- [Work required]: Output the opening lines of the records exactly. End with the line that contains "## The check".

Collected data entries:
== Segment start ==

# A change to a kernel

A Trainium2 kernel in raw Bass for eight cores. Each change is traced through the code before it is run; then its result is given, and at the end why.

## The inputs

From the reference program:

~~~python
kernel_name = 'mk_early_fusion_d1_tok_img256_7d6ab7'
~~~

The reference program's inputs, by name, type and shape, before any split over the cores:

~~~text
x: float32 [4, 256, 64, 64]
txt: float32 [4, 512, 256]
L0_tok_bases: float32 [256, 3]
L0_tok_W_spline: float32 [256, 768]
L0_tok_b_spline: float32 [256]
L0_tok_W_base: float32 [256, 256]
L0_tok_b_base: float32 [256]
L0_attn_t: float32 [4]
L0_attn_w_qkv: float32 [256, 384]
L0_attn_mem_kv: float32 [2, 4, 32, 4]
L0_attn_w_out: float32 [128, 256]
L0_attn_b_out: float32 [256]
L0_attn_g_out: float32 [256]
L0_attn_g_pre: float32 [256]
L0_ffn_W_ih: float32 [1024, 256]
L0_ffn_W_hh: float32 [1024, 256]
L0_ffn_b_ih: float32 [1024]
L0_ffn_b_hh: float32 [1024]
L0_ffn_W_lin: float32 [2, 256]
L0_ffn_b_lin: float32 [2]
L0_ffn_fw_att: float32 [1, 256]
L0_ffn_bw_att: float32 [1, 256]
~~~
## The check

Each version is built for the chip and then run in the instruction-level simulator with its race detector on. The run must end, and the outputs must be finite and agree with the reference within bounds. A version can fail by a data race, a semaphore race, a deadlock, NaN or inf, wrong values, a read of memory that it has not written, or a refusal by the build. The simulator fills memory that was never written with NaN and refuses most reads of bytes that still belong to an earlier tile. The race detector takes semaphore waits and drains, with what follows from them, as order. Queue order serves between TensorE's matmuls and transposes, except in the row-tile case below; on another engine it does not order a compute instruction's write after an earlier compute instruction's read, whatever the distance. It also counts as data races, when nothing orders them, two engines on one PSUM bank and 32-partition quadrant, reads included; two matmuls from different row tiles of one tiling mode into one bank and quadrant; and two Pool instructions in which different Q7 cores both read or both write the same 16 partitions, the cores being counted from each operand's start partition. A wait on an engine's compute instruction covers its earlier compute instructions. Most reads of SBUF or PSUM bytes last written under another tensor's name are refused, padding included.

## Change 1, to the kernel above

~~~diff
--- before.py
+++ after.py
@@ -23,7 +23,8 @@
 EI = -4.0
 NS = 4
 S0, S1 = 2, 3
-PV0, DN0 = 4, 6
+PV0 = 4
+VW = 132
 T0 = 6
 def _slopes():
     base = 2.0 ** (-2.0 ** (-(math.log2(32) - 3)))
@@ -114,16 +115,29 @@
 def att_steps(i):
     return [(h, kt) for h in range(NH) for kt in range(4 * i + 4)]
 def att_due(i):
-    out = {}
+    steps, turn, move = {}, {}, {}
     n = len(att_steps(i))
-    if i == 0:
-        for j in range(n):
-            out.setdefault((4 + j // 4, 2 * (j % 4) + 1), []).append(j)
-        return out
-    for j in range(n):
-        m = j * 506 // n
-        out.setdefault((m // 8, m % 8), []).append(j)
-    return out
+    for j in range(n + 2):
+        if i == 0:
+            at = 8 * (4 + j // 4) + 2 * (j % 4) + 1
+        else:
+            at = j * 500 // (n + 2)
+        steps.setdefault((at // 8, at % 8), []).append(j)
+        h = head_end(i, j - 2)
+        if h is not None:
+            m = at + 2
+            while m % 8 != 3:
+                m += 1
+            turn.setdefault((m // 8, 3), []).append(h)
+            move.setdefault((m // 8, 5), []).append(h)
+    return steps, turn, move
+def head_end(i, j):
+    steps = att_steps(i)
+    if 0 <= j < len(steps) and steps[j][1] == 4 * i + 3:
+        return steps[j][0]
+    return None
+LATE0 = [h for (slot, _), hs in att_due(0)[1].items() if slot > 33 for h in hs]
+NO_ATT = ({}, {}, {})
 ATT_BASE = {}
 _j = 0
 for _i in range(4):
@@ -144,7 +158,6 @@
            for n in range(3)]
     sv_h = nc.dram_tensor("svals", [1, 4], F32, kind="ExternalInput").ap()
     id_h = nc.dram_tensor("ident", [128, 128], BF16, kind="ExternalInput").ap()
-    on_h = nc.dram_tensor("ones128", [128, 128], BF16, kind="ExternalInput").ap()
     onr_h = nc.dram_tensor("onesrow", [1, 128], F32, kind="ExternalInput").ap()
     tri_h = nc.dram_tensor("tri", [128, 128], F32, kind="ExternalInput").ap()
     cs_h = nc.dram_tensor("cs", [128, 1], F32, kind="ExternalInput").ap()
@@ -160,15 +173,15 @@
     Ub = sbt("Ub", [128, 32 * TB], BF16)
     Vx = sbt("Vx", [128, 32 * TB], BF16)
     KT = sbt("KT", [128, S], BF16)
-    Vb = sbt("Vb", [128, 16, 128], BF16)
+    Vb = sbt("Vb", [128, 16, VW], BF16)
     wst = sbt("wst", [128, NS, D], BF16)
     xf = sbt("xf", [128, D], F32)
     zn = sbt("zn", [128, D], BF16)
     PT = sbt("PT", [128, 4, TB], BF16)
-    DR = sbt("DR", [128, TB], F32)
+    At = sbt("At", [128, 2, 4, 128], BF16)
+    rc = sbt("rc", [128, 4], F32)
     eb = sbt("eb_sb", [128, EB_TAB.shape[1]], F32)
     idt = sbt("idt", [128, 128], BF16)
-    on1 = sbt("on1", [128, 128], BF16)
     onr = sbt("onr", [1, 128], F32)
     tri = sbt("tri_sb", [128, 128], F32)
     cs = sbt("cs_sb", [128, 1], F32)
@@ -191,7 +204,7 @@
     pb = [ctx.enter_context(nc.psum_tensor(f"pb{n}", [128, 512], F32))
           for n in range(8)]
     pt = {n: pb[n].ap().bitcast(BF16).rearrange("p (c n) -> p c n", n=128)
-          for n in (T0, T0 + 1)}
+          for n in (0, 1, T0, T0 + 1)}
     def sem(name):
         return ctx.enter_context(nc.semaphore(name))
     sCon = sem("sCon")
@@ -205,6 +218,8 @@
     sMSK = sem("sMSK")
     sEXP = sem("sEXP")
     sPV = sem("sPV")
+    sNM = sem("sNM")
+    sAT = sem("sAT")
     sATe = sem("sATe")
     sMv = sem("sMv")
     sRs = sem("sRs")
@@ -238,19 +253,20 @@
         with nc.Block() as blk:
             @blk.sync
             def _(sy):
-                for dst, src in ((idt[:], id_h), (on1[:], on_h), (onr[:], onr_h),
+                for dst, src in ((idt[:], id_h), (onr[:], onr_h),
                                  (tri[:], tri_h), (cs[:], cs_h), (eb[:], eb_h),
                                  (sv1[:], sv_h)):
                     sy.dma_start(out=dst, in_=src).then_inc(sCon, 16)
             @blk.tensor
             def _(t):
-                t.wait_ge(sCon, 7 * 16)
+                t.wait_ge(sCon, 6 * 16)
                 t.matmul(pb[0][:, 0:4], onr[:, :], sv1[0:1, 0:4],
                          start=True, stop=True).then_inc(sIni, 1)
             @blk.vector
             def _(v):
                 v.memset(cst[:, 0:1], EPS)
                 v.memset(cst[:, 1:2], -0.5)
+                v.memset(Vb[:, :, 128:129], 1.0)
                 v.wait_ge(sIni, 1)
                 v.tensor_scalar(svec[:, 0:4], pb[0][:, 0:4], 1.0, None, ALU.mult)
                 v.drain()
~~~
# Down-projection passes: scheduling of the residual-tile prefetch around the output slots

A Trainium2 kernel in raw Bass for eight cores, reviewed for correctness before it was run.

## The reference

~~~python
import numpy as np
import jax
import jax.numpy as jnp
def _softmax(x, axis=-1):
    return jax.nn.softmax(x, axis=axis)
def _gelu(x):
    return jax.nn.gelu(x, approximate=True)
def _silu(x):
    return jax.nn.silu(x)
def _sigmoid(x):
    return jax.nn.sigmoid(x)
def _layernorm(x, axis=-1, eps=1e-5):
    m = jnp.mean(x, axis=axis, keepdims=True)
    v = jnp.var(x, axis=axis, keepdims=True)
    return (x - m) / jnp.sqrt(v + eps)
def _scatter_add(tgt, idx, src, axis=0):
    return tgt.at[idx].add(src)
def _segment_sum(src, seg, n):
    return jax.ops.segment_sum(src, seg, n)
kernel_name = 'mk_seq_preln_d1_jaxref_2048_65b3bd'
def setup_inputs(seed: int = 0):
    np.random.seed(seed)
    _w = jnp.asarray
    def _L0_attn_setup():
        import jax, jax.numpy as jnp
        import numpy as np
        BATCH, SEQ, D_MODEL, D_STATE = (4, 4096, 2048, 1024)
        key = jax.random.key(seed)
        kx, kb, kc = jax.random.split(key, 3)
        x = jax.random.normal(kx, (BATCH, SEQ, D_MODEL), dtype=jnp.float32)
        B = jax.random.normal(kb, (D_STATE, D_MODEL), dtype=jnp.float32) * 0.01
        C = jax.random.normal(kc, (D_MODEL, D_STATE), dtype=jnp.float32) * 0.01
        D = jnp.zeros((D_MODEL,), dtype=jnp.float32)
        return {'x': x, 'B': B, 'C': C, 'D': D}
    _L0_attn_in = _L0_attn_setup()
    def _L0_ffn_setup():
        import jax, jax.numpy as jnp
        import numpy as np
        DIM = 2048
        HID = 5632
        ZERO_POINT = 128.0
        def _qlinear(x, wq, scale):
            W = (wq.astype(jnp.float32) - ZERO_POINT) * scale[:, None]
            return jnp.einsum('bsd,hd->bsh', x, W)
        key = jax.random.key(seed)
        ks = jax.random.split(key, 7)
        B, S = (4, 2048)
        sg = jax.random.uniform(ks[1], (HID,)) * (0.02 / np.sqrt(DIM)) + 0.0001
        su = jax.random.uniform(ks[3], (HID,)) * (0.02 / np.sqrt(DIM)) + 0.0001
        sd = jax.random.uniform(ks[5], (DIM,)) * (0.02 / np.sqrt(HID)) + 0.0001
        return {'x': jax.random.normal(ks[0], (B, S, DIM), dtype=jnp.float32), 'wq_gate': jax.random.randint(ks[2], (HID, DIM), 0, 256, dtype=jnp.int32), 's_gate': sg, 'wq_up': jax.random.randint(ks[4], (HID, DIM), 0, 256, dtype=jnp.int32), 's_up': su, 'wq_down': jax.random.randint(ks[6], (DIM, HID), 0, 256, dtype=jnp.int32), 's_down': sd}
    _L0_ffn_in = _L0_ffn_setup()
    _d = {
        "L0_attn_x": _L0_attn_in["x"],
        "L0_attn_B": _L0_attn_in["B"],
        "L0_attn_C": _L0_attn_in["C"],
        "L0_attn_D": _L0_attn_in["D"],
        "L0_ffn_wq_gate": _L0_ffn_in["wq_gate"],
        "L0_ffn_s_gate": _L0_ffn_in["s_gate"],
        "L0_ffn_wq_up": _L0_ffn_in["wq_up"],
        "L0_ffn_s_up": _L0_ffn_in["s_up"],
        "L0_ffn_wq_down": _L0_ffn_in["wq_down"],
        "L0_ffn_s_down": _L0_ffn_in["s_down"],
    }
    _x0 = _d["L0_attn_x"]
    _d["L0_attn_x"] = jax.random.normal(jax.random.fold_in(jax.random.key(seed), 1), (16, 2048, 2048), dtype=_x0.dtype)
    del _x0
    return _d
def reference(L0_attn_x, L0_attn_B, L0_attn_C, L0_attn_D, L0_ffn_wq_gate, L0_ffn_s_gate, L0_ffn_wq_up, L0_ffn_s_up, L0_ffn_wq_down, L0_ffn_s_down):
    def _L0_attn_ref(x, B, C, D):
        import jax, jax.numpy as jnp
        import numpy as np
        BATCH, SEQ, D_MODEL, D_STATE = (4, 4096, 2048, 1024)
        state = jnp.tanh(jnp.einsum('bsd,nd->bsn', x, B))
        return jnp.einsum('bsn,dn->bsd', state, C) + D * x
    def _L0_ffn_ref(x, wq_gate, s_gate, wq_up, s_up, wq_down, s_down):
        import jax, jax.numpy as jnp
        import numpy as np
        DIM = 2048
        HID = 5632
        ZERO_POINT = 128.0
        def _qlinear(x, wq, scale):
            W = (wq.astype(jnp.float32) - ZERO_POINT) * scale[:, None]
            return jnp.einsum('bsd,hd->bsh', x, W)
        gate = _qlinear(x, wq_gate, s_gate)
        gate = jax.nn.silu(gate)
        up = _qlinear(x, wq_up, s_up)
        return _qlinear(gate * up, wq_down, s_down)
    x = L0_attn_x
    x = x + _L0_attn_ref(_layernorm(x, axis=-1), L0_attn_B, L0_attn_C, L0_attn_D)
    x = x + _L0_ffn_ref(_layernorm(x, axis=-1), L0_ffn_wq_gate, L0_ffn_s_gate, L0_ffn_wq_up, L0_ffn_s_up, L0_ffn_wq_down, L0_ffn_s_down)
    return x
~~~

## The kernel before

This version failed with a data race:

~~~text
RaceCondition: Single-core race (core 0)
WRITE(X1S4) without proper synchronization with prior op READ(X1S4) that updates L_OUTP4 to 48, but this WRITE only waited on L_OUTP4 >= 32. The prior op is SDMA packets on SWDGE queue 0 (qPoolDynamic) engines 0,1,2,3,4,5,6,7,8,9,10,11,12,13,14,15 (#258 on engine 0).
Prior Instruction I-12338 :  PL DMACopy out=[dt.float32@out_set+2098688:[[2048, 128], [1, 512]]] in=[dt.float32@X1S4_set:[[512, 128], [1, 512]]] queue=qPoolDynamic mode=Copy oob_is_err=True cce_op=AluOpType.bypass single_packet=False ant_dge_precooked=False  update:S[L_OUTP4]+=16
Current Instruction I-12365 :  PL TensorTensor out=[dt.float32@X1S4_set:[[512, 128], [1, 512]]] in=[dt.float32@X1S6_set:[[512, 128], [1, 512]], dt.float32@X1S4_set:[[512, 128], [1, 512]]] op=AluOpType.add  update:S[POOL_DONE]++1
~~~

== Segment end ==

- [Result of this task]:
# A change to a kernel

A Trainium2 kernel in raw Bass for eight cores. Each change is traced through the code before it is run; then its result is given, and at the end why.

## The inputs

From the reference program:

~~~python
kernel_name = 'mk_early_fusion_d1_tok_img256_7d6ab7'
~~~

The reference program's inputs, by name, type and shape, before any split over the cores:

~~~text
x: float32 [4, 256, 64, 64]
txt: float32 [4, 512, 256]
L0_tok_bases: float32 [256, 3]
L0_tok_W_spline: float32 [256, 768]
L0_tok_b_spline: float32 [256]
L0_tok_W_base: float32 [256, 256]
L0_tok_b_base: float32 [256]
L0_attn_t: float32 [4]
L0_attn_w_qkv: float32 [256, 384]
L0_attn_mem_kv: float32 [2, 4, 32, 4]
L0_attn_w_out: float32 [128, 256]
L0_attn_b_out: float32 [256]
L0_attn_g_out: float32 [256]
L0_attn_g_pre: float32 [256]
L0_ffn_W_ih: float32 [1024, 256]
L0_ffn_W_hh: float32 [1024, 256]
L0_ffn_b_ih: float32 [1024]
L0_ffn_b_hh: float32 [1024]
L0_ffn_W_lin: float32 [2, 256]
L0_ffn_b_lin: float32 [2]
L0_ffn_fw_att: float32 [1, 256]
L0_ffn_bw_att: float32 [1, 256]
~~~
## The check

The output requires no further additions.